Report on Multi Party Litigation

Monday, 26th September 2005 | 0 comments

Tuesday 27 September 2005: The Law Reform Commission’s Report on Multi-Party Litigation will be formally launched by Mrs Justice Susan Denham, Judge of the Supreme Court, at the Commission’s offices at 6pm this evening.

Background to the Report
The Report to be launched today forms part of the Commission’s Programme of Law Reform 2000 – 2007. It follows the publication by the Commission in 2003 of a Consultation Paper on Multi-Party Litigation. Multi-party litigation refers to situations where a number of parties are involved in a single piece of litigation. Well known examples are the army deafness claims, social welfare equality cases and asbestos exposure claims. While multi-party litigation can take make forms, the Report focuses
on the potential for reform of private multi-party litigation. Private multi-party litigation in Ireland is usually processed by way of test cases. The Commission has concluded that that to date ad hoc arrangements have been used to deal with the demands of multi-party litigation and that a more structured approach should be available.

Report Recommendations
The Commission has recommended that any reform in this area should be based on principles of procedural fairness, efficiency and access to justice. In particular, there should be active case management of such cases by the courts, in keeping with the general trend in the reform of civil procedure. The Report has recommended the introduction of a procedure to be called a Multi-Party Action (MPA).

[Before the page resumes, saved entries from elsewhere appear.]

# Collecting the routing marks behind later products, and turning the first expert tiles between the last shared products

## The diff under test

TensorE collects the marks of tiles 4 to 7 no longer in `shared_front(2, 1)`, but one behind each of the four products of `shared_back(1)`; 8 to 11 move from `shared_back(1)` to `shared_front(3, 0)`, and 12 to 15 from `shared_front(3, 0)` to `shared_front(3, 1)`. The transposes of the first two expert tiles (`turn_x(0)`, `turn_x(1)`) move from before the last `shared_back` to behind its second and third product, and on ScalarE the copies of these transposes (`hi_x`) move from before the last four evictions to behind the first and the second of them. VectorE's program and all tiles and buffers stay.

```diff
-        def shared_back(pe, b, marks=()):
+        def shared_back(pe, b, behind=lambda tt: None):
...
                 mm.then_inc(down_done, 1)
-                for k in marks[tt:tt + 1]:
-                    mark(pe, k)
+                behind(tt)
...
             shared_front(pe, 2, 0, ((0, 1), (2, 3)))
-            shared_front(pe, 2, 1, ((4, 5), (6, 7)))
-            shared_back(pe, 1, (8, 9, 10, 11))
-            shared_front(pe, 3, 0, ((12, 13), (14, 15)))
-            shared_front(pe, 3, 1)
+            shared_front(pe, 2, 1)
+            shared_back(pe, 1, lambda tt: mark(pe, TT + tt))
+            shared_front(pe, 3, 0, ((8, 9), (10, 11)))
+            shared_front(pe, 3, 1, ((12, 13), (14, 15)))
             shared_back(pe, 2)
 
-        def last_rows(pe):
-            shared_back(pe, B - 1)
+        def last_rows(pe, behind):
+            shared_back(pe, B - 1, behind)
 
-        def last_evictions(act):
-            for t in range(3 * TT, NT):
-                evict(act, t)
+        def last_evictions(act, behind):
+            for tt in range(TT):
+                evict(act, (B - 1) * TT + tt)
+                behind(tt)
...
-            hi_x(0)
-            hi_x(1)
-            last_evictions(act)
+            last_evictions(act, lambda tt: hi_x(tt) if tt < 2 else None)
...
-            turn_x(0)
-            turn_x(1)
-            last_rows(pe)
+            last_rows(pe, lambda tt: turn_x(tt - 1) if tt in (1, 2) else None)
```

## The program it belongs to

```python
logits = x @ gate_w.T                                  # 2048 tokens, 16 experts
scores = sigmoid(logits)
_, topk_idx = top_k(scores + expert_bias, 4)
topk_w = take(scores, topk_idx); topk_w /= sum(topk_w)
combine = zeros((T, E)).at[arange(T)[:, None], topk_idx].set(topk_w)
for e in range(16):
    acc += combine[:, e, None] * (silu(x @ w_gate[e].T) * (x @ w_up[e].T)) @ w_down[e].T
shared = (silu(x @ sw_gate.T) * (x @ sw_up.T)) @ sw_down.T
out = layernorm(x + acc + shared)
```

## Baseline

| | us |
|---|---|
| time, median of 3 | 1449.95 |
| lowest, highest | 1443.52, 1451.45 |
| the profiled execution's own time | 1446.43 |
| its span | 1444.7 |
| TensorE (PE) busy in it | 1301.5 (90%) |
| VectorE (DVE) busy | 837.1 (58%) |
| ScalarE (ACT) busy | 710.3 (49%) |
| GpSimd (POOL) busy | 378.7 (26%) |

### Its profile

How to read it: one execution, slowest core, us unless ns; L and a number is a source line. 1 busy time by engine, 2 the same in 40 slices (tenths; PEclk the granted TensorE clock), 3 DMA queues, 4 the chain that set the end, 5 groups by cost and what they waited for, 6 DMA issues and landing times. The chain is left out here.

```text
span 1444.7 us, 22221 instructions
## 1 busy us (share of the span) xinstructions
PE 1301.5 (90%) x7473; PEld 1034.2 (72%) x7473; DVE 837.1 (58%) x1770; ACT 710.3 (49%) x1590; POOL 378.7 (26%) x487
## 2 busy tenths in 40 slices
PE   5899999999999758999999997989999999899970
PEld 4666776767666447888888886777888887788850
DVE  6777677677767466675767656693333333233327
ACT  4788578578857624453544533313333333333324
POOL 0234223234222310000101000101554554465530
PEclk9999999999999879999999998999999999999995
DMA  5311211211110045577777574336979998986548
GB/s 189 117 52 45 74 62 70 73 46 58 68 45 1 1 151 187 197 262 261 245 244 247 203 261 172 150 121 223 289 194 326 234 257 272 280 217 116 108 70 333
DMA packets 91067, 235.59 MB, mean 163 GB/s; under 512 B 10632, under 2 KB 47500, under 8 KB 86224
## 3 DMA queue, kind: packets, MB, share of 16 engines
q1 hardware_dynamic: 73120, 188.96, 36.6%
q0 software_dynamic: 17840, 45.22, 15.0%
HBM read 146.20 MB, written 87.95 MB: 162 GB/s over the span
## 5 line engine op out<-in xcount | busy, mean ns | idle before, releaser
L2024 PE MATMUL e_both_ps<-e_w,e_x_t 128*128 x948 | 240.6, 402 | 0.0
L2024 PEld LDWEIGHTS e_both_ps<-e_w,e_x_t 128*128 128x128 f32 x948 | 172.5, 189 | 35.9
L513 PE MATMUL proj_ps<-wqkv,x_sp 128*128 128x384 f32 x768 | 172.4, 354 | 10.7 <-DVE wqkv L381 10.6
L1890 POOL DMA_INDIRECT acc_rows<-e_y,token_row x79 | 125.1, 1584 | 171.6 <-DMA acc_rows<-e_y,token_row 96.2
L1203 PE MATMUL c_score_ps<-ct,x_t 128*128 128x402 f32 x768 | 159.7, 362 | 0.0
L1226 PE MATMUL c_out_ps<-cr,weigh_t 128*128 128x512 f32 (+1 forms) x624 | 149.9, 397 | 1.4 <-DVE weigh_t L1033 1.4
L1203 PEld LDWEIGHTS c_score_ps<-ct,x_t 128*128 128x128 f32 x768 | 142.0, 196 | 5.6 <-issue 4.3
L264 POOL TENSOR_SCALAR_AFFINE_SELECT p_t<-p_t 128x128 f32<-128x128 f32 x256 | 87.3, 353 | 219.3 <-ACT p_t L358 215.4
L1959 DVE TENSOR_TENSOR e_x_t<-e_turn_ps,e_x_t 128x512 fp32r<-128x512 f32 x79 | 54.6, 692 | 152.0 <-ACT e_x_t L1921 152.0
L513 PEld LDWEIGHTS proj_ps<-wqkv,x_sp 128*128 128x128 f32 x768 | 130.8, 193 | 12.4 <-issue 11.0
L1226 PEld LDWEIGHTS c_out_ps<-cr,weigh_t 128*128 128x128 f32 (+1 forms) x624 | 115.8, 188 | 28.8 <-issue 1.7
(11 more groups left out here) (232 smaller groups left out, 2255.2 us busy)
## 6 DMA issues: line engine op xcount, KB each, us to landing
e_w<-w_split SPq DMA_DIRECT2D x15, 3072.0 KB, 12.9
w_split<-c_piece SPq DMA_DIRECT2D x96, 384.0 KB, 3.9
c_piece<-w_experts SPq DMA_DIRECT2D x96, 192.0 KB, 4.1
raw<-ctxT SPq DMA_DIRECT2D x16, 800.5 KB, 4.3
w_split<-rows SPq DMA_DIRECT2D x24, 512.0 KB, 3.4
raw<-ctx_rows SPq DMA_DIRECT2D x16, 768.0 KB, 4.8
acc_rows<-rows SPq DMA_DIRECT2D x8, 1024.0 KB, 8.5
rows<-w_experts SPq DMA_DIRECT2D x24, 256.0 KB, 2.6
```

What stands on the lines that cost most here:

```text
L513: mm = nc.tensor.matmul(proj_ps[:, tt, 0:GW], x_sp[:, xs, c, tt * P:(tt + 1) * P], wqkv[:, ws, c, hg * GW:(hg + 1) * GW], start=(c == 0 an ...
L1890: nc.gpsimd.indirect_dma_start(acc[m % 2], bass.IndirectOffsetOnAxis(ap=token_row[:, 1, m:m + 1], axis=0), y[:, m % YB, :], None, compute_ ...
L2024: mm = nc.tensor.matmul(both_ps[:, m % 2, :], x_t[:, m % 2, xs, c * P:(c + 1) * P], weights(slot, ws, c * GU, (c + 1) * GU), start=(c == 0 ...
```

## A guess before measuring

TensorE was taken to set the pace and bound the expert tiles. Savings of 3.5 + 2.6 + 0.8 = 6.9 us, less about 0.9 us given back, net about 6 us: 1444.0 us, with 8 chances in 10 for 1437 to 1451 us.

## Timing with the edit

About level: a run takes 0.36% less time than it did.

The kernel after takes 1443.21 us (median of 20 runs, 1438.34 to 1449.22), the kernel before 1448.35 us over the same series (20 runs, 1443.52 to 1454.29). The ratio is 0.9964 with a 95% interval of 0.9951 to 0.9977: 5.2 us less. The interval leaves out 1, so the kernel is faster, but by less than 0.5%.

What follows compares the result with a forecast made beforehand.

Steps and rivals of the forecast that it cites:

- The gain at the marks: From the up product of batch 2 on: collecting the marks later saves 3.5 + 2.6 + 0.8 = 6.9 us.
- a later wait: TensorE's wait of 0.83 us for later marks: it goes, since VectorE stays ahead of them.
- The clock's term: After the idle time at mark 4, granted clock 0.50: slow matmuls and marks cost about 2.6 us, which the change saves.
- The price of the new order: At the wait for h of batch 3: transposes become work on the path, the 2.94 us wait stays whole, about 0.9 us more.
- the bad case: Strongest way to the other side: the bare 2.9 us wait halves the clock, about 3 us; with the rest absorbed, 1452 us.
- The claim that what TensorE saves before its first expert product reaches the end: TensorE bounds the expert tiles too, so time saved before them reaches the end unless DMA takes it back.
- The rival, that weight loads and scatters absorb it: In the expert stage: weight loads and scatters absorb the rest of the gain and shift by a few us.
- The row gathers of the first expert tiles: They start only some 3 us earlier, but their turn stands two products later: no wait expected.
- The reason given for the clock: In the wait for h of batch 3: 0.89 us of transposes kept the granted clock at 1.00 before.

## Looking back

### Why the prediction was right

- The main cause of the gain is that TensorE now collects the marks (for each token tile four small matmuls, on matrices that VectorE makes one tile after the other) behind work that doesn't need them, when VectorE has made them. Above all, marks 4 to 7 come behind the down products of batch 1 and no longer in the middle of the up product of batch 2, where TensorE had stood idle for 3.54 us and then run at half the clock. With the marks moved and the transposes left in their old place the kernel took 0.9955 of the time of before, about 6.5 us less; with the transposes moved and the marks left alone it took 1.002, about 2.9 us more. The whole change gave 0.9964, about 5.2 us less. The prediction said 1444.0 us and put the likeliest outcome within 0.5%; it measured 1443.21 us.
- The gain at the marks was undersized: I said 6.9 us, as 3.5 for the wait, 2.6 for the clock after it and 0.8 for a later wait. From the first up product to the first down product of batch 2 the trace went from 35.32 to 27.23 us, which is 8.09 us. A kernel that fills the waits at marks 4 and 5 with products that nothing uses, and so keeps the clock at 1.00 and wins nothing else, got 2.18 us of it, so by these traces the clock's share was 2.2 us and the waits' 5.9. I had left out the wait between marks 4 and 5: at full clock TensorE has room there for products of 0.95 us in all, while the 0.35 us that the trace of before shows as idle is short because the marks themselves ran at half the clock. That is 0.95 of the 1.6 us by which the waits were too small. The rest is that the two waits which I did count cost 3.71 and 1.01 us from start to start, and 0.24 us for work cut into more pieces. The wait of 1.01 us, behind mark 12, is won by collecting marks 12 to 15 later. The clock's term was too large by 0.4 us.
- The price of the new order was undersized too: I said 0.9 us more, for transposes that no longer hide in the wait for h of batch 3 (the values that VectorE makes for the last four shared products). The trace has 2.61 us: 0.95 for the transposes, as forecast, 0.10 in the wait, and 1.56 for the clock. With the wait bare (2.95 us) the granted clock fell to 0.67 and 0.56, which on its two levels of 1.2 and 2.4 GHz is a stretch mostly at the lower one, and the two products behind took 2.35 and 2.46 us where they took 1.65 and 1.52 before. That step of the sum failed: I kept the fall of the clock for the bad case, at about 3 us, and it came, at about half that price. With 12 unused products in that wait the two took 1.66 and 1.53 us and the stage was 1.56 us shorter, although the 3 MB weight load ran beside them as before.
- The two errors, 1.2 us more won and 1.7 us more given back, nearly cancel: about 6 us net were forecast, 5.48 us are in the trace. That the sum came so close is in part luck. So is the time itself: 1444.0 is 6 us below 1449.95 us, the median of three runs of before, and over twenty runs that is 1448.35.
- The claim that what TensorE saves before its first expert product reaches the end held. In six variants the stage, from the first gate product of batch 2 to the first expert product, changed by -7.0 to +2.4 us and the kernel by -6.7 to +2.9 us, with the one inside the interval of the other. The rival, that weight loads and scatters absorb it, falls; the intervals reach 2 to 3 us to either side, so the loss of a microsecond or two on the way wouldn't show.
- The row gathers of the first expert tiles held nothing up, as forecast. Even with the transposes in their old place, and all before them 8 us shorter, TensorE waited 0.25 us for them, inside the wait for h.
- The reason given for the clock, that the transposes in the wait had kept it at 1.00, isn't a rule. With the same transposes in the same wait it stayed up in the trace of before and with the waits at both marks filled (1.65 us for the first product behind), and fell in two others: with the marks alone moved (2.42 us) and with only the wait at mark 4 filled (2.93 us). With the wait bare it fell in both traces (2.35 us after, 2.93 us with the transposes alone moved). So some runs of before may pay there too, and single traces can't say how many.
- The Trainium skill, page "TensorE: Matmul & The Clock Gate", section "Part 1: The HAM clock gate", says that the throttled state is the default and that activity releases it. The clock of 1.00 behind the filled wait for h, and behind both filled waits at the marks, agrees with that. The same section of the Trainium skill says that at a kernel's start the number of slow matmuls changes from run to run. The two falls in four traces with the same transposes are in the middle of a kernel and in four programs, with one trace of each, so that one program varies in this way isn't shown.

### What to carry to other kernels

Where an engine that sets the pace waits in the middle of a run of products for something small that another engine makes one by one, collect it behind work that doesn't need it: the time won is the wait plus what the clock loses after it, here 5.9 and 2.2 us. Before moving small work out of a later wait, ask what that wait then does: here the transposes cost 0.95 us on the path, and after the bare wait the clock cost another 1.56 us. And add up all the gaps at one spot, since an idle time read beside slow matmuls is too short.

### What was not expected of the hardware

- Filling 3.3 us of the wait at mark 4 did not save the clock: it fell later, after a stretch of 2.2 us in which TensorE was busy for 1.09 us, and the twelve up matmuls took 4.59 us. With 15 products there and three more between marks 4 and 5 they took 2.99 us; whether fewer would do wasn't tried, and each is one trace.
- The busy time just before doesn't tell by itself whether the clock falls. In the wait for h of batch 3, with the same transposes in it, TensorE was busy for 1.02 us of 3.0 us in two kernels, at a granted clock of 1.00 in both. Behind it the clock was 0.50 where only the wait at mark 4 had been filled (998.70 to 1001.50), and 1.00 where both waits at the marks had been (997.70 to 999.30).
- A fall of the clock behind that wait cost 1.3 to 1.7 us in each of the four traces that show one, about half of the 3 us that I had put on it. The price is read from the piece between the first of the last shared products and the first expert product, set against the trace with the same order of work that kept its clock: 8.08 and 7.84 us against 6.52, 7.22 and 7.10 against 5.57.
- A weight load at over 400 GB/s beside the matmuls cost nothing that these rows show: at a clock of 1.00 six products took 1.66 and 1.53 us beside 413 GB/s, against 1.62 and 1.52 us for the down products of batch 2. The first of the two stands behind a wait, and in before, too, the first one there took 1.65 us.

The MPA would operate as a flexible tool to deal collectively with cases that are sufficiently similar.

Summary of Key Recommendations

  • The new form of private multi-party litigation should be called a Multi-Party Action (MPA) and should be introduced by way of Rules of Court;
  • The MPA procedure should deal only with common issues among the individuals actions involved;
  • The MPA procedure should operate the basis of a opt-in system whereby individual litigants will be included in the group only where they decide to join the group action (this is very different from the US class action procedure in which individuals are deemed to be part of the class action unless they opt-out);
  • The MPA would require certification by a court before it could become established;
  • The court would certify the MPA only where it was considered to offer a fair and efficient means of resolving the common issues involved;
  • The court would establish an MPA Register, containing a list of the cases in the MPA;
  • The court would where appropriate select lead cases to go forward as representative of those in the group;
  • The court would set a general cut-off date for entry onto the MPA;
  • A single legal representative would be agreed to by the MPA members or nominated to deal with the common issue arising within the MPA;
  • The costs associated with the MPA would be spread among its members in equal measure;
  • Where an individual member of the MPA would have been eligible as an individual litigant for civil legal aid, they should continue to be eligible for aid to the extent of their share of the costs under an MPA.